Another story about virtual consciousness, “Just Visulate” by E. E. King, covers the topic of noncorporeal romance. The outcome might leave one wondering if virtual reality is all that it’s cracked up to be.

Elliotte Rusty Harold’s title, “Email Recovered from Genetech Debris, Lieutenant Jeffrey Abramowitz Investigating,” tells us that this is to be an epistolary tale. In the titular missive, Jonathan Collins, Senior Partner, Genetech Investing Group responds to an inventor, Efraim Demetrios Xyyzzx, who has created Homo ursa, a human-grizzly hybrid intended to be used as a biological pacification organism. That there is an investigation underway suggests that the situation didn’t go as well as one might hope. Though this is an interesting and humorous story, it is difficult to see how it ties into the issue’s theme.

“Killing the Tree Spirit” by Adria Laycraft concerns the death and rebirth of the Green Man. It’s a simple story with a few surprises.

“A House of Mirrors” by Stephanie Flood is self-described as “[a] metafictional story about getting lost in illusion.” The description is accurate; the second person point of view is an interesting choice; and, the story speaks to “pitfalls of distraction.”

When Missy’s father decides that it’s time for his family to unplug from the virtual world and live in a real one, we get “She Dies” by Jason Lairamore. After the twelve-year-old Missy and her nine-year-old brother Jeff arrive on the new alien world, they go out to play and encounter new monsters—real ones, unlike those in the virtual video games they used to play. That changes everything. This is a predictable story. The unfortunate thing about this one, though, has nothing to do with the story itself, and everything to do with the accompanying, and misleading, art work which features two males, one holding the other at gunpoint. Missy, who is described as wearing a flower dress, is the main character here and the only thing she holds at gunpoint is a monster.

“Jacked” by Steve Coate brings to mind Philip K. Dick’s short story, “Paycheck.” Fergus McKay comes to in shackles in a monitored room. He is visited by his employer, who tells him that he has been fired for committing a crime. The company human resources person assures Fergus that everything is being done by the book. The corporate attorney concurs. However, none of them will tell Fergus what second degree thought crime he committed while in a jacked-in state. This story ends just as it’s getting interesting, which makes it the feel like an excerpt of a longer work.

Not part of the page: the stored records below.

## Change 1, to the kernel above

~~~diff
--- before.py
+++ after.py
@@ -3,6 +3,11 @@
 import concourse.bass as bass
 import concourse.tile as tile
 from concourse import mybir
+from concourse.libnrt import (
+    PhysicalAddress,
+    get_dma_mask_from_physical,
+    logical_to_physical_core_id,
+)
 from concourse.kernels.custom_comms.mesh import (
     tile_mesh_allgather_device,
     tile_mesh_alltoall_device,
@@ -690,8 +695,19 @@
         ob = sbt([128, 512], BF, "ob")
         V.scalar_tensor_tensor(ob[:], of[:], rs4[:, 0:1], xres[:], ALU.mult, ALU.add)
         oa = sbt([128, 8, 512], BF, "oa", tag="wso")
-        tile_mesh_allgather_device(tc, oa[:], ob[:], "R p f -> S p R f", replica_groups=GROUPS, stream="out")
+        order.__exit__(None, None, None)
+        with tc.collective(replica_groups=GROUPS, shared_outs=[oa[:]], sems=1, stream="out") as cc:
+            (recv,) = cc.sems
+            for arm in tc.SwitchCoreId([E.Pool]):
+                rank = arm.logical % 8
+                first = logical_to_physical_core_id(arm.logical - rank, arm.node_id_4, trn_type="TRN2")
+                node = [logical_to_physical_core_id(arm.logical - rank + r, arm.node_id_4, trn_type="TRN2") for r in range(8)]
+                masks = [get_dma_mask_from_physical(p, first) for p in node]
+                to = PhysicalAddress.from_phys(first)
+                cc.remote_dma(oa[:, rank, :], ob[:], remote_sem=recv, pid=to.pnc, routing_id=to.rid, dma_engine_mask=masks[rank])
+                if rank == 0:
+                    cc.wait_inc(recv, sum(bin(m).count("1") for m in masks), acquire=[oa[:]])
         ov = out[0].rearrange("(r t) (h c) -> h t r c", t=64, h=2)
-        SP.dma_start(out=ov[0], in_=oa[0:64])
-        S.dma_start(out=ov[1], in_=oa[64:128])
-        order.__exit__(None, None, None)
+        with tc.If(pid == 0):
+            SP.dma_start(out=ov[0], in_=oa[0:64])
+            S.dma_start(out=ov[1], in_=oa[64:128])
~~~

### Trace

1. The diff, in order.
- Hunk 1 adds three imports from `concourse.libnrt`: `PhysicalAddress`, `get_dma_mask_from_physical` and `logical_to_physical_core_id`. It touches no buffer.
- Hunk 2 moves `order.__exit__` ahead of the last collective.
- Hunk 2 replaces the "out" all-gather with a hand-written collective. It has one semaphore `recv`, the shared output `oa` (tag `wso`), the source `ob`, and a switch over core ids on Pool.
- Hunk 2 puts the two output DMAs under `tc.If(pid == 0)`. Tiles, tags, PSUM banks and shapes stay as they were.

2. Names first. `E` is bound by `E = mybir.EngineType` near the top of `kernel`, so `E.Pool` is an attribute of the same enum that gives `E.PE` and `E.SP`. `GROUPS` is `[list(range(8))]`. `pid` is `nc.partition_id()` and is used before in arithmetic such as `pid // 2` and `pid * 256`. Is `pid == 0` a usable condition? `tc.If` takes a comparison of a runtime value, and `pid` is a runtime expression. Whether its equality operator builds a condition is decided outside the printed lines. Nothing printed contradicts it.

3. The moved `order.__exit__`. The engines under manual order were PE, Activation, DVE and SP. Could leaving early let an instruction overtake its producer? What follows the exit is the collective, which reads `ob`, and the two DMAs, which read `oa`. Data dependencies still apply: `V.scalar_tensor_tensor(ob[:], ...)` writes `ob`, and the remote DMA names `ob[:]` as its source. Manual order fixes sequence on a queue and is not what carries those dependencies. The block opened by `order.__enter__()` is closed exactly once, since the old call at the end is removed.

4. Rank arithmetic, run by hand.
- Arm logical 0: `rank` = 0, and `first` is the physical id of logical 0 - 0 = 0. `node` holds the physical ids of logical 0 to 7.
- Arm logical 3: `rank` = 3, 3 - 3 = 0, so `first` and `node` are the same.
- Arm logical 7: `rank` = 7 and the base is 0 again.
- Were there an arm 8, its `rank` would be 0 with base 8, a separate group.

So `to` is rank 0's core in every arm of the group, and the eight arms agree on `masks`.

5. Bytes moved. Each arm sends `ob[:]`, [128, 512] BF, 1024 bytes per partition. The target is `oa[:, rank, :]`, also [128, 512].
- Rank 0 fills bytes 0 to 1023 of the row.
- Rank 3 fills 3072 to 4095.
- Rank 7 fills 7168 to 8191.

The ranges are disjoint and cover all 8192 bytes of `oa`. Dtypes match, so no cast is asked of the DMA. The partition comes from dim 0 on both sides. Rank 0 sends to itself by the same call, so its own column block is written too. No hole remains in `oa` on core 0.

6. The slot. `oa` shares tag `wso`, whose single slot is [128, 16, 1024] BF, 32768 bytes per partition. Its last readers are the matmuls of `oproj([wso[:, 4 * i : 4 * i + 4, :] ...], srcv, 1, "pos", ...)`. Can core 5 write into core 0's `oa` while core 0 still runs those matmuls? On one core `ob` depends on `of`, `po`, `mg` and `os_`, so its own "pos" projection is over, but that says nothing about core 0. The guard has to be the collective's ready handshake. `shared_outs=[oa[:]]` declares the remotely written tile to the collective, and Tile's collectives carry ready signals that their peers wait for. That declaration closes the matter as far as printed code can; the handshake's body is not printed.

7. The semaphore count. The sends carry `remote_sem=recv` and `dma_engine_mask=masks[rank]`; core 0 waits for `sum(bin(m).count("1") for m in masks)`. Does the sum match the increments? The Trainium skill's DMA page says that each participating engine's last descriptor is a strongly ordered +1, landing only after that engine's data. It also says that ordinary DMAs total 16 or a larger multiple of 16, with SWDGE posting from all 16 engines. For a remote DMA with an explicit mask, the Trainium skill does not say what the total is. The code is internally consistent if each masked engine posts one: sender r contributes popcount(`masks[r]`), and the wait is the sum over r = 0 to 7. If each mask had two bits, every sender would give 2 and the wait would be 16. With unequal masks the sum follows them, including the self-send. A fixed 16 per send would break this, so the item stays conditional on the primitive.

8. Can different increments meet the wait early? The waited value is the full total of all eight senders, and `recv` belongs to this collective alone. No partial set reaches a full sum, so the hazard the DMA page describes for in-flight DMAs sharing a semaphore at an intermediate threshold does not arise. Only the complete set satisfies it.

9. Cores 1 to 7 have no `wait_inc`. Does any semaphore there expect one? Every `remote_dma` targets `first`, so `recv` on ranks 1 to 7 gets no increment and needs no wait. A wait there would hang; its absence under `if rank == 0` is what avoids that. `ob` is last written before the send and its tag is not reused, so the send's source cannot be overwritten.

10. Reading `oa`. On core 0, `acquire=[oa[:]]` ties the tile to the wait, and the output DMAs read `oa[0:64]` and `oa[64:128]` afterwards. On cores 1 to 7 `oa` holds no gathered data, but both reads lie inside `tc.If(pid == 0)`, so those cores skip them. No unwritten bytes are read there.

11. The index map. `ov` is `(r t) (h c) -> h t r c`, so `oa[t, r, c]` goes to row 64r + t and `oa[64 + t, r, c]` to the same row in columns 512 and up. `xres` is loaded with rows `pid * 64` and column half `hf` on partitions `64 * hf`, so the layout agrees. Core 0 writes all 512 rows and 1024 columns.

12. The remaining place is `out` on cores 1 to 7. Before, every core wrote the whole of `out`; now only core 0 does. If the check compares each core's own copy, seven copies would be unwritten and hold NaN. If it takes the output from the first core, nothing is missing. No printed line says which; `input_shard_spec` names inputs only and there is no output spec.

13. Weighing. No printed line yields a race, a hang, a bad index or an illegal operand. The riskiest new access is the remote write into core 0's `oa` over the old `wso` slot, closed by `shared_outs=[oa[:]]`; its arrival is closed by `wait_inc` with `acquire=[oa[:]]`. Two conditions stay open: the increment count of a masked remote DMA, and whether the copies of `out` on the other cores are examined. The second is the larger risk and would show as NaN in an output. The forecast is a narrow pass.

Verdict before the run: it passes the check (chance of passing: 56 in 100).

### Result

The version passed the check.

Paul Barclay’s “Into the Light” shows us Adelaide, a scientist who has been working on a machine which allows consciousness to transcend the human body. The initial impetus for her work is to allow one Dr. Hughes, who is in a burn ward, to virtually attend his daughter’s dance recital. A reporter who attends the scientific reveal for the express purpose of interviewing Adelaide, takes notes of, and later writes and article about, the proceedings. This story makes one ponder what it means to be “present.”

Some of the stories here seem to stray from the issue’s challenging theme of presentism. Separated from the theme, however, this anthology contains several good reads.

A version of this review appears on the Tangent Online website.